RUN R -e "rmarkdown::render('index.Rmd', output_dir = 'output')"

FROM ghcr.io/openfaas/of-watchdog:0.9.6 AS watchdog

FROM alpine:latest
RUN mkdir /app
COPY --from=builder /root/output /app
COPY --from=watchdog /fwatchdog .
ENV mode="static"
ENV static_path="/app"
HEALTHCHECK --interval=3s CMD [ -e /tmp/.lock ] || exit 1
CMD ["./fwatchdog"]

The last few lines are telling the of-watchdog where to serve the static files (there are other modes for dynamic/streaming data types).

Build and run the image:

docker build -f Dockerfile.static2 -t psolymos/rmd:static2 .

docker run -p 8080:8080 psolymos/rmd:static

This final image size is now down to 14.9MB. Besides the smaller size, the of-watchdog also exposes a few Prometheus metrics out of the box that can be handy for monitoring.

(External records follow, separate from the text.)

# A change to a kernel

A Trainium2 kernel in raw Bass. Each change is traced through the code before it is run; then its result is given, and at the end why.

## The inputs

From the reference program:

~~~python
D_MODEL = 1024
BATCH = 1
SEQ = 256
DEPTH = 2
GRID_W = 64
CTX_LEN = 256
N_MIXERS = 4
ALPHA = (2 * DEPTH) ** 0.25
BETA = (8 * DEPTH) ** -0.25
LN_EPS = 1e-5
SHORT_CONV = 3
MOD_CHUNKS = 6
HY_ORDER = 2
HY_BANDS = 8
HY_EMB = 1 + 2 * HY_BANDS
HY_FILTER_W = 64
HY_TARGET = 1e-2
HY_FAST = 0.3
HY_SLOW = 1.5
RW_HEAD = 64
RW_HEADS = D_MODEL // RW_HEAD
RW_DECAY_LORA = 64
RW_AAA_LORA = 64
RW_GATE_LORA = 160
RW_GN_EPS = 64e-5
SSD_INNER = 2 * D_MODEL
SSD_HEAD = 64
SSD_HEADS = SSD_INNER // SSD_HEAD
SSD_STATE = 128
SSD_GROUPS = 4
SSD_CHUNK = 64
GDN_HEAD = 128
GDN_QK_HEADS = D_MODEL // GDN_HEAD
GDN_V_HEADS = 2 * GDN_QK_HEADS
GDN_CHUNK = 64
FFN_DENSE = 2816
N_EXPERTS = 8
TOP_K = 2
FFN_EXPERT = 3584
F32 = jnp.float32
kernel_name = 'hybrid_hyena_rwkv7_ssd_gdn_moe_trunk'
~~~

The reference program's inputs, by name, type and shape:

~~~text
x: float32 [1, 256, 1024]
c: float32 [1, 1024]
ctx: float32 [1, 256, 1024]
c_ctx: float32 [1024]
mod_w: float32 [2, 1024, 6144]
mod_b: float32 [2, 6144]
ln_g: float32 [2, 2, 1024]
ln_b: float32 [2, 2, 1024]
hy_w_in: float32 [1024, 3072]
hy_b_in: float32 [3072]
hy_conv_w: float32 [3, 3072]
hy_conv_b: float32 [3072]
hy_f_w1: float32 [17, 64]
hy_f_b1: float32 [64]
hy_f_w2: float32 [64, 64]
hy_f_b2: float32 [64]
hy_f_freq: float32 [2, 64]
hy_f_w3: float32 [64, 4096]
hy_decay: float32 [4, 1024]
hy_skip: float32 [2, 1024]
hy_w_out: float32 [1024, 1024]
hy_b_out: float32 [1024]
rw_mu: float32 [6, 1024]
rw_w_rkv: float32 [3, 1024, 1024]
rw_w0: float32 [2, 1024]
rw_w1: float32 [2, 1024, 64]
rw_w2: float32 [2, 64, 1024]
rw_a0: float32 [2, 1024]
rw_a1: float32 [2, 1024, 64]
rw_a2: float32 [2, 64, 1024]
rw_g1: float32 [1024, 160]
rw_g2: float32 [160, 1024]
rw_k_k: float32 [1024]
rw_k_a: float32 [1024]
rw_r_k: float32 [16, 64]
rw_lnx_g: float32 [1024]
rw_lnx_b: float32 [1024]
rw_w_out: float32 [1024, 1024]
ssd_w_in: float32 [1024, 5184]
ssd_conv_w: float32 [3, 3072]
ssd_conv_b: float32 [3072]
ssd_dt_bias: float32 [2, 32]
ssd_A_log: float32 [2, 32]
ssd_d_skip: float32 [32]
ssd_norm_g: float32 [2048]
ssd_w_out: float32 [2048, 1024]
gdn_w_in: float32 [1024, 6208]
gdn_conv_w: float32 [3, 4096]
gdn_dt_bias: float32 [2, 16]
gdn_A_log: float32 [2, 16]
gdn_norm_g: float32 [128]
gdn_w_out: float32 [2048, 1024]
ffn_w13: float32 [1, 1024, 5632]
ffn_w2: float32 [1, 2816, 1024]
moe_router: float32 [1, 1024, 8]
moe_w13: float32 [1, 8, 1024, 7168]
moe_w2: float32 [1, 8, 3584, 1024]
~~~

If you want to learn more about the of-watchdog and the OpenFaaS project, check out Alex Ellis's book Serverless for Everyone Else and the R templates for OpenFaaS.

Conclusions

The Shiny and the pre-rendered Shinyrmd runtimes for R Markdown make it possible to write interactive documents that users can interact with. This is a great way to get started with reactive programming for folks who are already familiar with R Markdown.

We can treat such interactive documents similarly to Shiny apps and deploy them using Docker containers. When it comes to static R Markdown documents, there is nothing that can prevent us from serving these from containers. We learned how to minify the Docker image using multi-stage builds.